Going Back To School Has A Brand New Meaning During Covid-19
As schools in the US have wrapped up the year with their students at home engaged in distance learning, the attention is now shifting to looking ahead and prepping for the next academic year. The situation with Covid-19 remains fluid, but with the rise in cases in many States, reopening has been put on pause, making it more and more likely for schools to have some degree of distance learning at least into the new calendar year. Even if schools are allowed to reopen with live classes, they will do so under a long list of limitations from imposing social distancing with six feet distance between desks to being in fixed groups with only one teacher. This new back to school reality will mean that technology will continue to play an essential role in how kids are taught and kept safe. A recent Microsoft study done across nearly 500 members of the Microsoft Education community, representing teachers and institutional leaders from around the world showed that 61 percent expect to begin the next school year in a hybrid learning environment—a mix of remote and in-person learning—and 87 percent said they plan to use technology more than before once in-classroom teaching resumes.
Schools across America have learned a lot from the distance learning experience during the last school term, but a lot more work has to be done as we go back and embrace blended learning more proactively. What we saw in the Spring was a temporary measure that left many students and parents to fend for themselves and we must now create an environment that is not a stop-gap but a real enabler.

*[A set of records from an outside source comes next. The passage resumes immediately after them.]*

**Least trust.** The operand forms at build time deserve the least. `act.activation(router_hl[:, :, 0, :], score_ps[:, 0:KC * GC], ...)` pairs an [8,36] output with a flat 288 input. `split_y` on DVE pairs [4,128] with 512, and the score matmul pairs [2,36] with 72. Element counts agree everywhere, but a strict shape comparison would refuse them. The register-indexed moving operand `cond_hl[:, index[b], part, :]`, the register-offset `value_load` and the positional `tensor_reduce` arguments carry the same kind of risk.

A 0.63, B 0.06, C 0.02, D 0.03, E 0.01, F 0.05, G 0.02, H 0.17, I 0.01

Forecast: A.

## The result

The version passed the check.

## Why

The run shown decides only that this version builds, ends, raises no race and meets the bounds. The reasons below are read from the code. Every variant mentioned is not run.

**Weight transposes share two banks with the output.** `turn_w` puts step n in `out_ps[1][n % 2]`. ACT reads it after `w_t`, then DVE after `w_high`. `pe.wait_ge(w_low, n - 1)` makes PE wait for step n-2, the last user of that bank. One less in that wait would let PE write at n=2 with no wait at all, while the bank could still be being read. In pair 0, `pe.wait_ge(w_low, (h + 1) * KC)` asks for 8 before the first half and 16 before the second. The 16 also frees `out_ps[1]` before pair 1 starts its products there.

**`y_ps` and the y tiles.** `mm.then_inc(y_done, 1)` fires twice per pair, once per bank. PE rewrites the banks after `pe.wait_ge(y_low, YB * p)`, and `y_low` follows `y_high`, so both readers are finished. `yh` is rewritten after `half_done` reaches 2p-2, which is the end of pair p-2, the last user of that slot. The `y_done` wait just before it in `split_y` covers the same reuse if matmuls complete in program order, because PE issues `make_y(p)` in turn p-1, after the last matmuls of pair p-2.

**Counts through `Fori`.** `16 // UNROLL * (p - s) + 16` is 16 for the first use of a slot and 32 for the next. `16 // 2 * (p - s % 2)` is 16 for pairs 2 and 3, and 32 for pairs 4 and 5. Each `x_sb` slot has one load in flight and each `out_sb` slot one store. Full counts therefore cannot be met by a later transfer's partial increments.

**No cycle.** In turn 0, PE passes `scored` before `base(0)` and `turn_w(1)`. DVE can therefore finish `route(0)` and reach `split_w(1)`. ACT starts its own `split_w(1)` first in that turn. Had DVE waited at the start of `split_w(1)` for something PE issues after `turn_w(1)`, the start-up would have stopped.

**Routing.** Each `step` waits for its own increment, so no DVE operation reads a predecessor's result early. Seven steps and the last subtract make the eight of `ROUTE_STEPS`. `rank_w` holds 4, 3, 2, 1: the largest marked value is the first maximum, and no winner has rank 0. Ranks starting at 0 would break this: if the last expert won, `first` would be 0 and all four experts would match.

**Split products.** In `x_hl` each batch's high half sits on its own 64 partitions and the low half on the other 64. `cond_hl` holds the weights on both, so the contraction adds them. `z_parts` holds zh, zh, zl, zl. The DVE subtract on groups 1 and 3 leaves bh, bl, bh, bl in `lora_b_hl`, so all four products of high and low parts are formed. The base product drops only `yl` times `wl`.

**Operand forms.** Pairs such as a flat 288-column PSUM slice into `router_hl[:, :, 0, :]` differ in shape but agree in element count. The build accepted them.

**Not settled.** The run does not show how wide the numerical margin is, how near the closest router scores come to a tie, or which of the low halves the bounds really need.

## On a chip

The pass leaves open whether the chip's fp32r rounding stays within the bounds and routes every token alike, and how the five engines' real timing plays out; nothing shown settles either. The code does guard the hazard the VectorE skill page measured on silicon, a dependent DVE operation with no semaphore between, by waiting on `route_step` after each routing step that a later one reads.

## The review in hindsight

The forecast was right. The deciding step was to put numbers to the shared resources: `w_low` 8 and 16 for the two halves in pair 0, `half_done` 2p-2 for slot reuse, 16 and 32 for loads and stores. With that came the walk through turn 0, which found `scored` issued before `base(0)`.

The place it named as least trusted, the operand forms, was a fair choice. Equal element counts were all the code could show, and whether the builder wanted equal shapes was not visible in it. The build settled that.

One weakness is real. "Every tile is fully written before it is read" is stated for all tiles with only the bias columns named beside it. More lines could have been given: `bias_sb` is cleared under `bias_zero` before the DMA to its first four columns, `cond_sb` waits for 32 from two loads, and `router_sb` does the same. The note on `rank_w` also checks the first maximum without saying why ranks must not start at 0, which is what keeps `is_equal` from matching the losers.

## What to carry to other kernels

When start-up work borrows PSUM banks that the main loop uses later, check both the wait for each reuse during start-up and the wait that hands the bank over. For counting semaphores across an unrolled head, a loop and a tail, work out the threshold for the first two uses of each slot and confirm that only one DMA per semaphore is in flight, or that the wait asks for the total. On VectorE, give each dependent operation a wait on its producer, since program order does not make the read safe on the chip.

A few weeks ago, I sat down with PowerSchool CEO Hardeep Gulati to talk about their learnings and some of the concerns they heard from the school districts they work with. PowerSchool is a California-based company that provides K-12 schools and districts with application technology aimed at helping teachers teach, manage instructions, assess and grade as well as supporting the back office with HR needs, enrollment, attendants and state reporting. PowerSchool is present in 80 countries reaching around 45 million students worldwide.
A lot of the attention in the press has been focused on distance learning and the impact it has had on children. Yet, as we turn to the new academic year, the complexities of not being physically on school grounds go beyond teaching. Schools and districts need help with hiring and onboarding remotely, enrolling students. Mr. Gulati is very clear about where the focus must be now: “They need help running schools and districts remotely, no matter what’s ahead.”
When I asked Mr. Gulati what he thought the most significant hurdle teachers are facing when implementing distance learning he had no doubt that he sees the lack of a holistic view of a child as being the biggest hurdle: “The equity gap is growing and we must fix this before more students fall further behind. Most teachers don’t have a holistic, interactive way to look at student data, making it difficult to provide the instruction each student needs – especially in these turbulent times.”
I can only imagine how much harder it is for a teacher to form an opinion about a child’s readiness on a subject without being able to interact as much with them as they do in the classroom. This lack of interaction will increase the reliance on tests, which, as a parent, I have never been a fan of as they represent a snapshot of the student knowledge but certainly do not provide a broad sense of whether the student is learning. More importantly, tests fail to capture whether the student is connecting the dots across subjects and developing critical thinking.
Staying Focused On The Whole Student
Distance learning also means that the level of engagement from students is very inconsistent, depending on multiple factors, from tech-savviness to connectivity to the overall home environment, as more and more children are impacted by family members dying. These inconsistencies, coupled with how ready the school was to deploy distance learning, are creating a learning gap that must be addressed. PowerSchool found that schools that were already using their Learning Management System saw a 95% student participation when distance learning compared to an average of all their users of 52%.
2020 is the first year without federally mandated standardized testing in almost twenty years. I hope, as we continue to integrate technology into the classroom, that this pause will be a stimulus to look at other ways to assess students as well as monitor their progress so teachers can intervene before the student falls behind or gets bored if learning is not challenging enough. This becomes even more critical when teachers are faced with such a disparity of engagement and it is an area where the PowerSchool leadership believes data can provide a solution through their new analytics tools. The Unified Insights Student learning tool will allow teachers and schools to cross student information such as ethnicity, attendance, and health information with learning data. The combination of these data would be able to help identify learning gaps, increase engagement by addressing social and emotional as well as technical and learning challenges and providing teachers and educators with a complete picture of their students.
I am all for providing educators with a full picture of the student. Still, there are always concerns when socio-economic and ethnic information come into the mix of data used to develop a predictive model and rightly so. We have seen time and time again how such information is used to develop biased predictive models that preclude access rather than foster it. I hope PowerSchool will provide educators not just with the data, but with guidelines on how to read it and use it. The potential for positive impact is enormous but so is the risk of misuse.
This article was first published on Forbes
Disclosure: The Heart of Tech is a research and consultancy firm that engages or has engaged in research, analysis, and advisory services with many technology companies, including those mentioned in this column. The author does not hold any equity positions with any company mentioned in this column.